You can get a signed NaN since the NaN-ness of the value and the sign of the value are controlled by different bits in IEEE754 (NaN is simply indicated by special exponent values, distinct from the sign bit). I'm at a loss as to what sort of operation would do it though.

It's possible that one of the normal operations that produce NaN could be causing a negative variation (like +0/-0 or +Inf/-Inf). But I would have thought that NaNs would print as nan regardless of sign.

However, while the standard specifies in great detail how numbers are handled, it's strangely silent on how they're printed. The Wikipedia page for NaN lists these:

nan         NaN         NaN%        NAN         NaNQ
NaNS        qNaN        sNaN        1.#SNAN     1.#QNAN
-1.#IND     -NaN        NaN12345    -sNaN12300

with some of those showing sign and the extra payload.

Note that I'm talking about the IEEE standards here. The ISO C standards do indicate a limited number of forms but whether the sign and/or payload is printed is implementation-dependent. I can only assume that the later versions of the library have changed their behaviour.

How to fix it within the compiler, I'm not sure. I'd just take the pragmatic approach and run your output file through something like sed 's/-nan/nan/g'. Hopefully that won't introduce other problems.

And you should also keep an ey on the form that allows the payload to be printed as well, though I'd only worry about that when the tests start failing again. But I'd put a comment somewhere near that sed command indicating that it may happen at some time in the future. That way, at least the guy that follows you will understand why.

paxdiablo
I can filter the result, but I just want to make sure my reasoning is legitimate when someone sees the filtering.
Juan
The standard itself defines it as NaN when exponent is the max value and mantissa is of a certain format. Sign doesn't come into it. I would simply chalk it up to simplistic output routine that checked the sign regardless of whether it was outputting a real numbers or one of the specials.
paxdiablo
+1  A: 

Signed NaN is possible, though I don't know enough about floating point to know why one platform would produce -NaN and another would produce NaN. But since NaN has some unusual behaviors, I'm really not surprised that that could happen.

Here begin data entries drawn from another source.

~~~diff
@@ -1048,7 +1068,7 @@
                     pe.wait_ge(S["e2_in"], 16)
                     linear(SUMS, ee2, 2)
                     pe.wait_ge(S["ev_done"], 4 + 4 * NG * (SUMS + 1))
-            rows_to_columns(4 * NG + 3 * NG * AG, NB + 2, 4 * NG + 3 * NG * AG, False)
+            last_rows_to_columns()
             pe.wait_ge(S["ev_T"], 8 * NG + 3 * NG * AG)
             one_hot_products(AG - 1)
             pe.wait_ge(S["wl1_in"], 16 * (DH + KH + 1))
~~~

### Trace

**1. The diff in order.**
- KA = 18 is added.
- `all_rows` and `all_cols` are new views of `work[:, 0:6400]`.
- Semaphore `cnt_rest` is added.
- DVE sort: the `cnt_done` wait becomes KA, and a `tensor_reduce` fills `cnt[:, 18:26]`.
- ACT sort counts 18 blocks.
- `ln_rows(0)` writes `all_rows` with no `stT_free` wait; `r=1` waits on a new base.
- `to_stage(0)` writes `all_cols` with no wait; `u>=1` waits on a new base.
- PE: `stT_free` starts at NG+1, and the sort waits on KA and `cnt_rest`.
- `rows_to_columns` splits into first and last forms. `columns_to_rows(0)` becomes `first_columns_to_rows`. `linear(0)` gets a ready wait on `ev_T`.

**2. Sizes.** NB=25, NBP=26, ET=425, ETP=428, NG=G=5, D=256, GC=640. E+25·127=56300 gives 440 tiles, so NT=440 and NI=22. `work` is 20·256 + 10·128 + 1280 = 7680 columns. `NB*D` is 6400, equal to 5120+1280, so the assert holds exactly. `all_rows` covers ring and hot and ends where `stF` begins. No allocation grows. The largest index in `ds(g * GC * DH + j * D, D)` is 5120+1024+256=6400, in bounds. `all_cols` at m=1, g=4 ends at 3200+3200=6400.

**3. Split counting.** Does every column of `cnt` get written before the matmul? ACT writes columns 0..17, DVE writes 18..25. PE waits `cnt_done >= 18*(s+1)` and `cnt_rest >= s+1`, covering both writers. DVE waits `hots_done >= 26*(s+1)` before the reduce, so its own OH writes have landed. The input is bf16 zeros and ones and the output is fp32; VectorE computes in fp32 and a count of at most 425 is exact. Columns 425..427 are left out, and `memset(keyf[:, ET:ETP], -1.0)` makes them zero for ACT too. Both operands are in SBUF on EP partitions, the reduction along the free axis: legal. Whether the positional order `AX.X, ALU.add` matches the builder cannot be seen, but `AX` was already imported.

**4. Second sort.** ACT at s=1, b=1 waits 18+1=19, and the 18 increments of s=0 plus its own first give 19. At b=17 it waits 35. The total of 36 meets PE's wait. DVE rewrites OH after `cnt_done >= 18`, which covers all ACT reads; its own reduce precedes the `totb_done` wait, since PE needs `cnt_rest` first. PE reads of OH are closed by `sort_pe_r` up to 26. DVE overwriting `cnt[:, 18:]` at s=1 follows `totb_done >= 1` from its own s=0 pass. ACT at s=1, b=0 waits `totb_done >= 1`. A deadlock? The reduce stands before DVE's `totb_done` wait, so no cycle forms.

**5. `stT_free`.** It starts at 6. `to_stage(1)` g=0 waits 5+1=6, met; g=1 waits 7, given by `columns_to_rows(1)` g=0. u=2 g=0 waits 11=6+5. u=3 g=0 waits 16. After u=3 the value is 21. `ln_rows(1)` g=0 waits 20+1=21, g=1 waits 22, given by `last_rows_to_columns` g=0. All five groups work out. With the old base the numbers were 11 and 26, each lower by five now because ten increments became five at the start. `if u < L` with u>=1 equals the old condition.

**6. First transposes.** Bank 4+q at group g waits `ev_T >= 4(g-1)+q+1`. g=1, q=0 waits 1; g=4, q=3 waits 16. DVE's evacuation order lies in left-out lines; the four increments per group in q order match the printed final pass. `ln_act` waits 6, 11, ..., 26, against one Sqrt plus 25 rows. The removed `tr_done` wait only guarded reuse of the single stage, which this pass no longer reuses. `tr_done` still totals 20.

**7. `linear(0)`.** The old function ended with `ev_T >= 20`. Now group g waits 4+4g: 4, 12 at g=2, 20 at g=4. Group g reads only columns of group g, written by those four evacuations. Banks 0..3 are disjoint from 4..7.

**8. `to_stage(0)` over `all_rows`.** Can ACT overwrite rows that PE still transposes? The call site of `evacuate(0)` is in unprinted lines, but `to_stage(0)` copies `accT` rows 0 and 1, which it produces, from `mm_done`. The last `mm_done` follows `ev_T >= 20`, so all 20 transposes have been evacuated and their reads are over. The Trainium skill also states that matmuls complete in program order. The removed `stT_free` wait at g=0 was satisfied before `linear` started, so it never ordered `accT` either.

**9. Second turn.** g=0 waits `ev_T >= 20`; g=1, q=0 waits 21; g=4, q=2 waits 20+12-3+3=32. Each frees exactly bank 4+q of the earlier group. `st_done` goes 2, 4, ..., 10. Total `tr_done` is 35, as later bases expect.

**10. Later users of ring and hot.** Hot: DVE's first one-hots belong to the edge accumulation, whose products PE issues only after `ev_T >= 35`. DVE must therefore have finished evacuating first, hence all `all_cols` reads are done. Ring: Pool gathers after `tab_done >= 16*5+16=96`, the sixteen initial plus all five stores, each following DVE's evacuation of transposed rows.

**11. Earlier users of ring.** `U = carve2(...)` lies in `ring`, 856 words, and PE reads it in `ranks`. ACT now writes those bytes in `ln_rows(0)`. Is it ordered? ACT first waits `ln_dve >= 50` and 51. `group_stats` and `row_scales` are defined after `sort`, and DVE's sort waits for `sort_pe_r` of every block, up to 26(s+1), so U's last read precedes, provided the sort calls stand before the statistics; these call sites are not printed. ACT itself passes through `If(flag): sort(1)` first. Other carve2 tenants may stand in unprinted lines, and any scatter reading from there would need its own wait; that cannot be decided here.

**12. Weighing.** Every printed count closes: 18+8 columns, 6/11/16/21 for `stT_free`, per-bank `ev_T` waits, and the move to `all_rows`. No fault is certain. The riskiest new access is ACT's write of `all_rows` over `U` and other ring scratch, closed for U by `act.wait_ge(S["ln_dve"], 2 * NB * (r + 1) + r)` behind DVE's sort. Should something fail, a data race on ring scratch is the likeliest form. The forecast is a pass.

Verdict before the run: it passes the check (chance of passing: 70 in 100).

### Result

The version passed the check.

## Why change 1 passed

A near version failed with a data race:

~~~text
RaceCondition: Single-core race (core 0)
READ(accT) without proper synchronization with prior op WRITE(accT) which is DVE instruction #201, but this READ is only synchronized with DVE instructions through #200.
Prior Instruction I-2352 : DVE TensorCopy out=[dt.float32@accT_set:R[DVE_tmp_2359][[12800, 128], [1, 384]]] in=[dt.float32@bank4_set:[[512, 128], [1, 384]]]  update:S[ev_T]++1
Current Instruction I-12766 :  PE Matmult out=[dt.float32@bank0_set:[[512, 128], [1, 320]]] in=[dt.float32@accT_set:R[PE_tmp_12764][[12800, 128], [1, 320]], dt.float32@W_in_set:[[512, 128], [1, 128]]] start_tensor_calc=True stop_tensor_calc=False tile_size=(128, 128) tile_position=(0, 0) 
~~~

Here's a snippet from the C99 document description for formatted floating point I/O:

A double argument representing a NaN is converted in one of the styles [-]nan or [-]nan(n-char-sequence) — which style, and the meaning of any n-char-sequence, is implementation-defined. The F conversion specifier

You can use copysign() to get the sign of a NaN value. An example from the C99 document:

if (isnan(c)) c = copysign(0.0, c);

But as paxdiablo indicated, it might be easier to allow for the "-nan" result in your test scripts.

Michael Burr
+7  A: 

The change in behaviour may be due to libraries rather than the compiler. There is certainly a change in glibc around the right sort of time - from the entry for 2009-08-23 at line 2528 in ChangeLog.17 in the glibc source:

...
     * stdio-common/printf_fp.c: ISO C expects to print the sign of NaN
     as well.
...
Matthew Slattery
Incredible find. The exact same binary copied to the newer machine results in the -nan. Excellent work!
Juan
Actually, ISO C _doesn't_ expect to print the sign, it's left as implementation-dependent. Don't let me detract from your answer though, it was a good find, and no doubt the reason why the behaviour changed.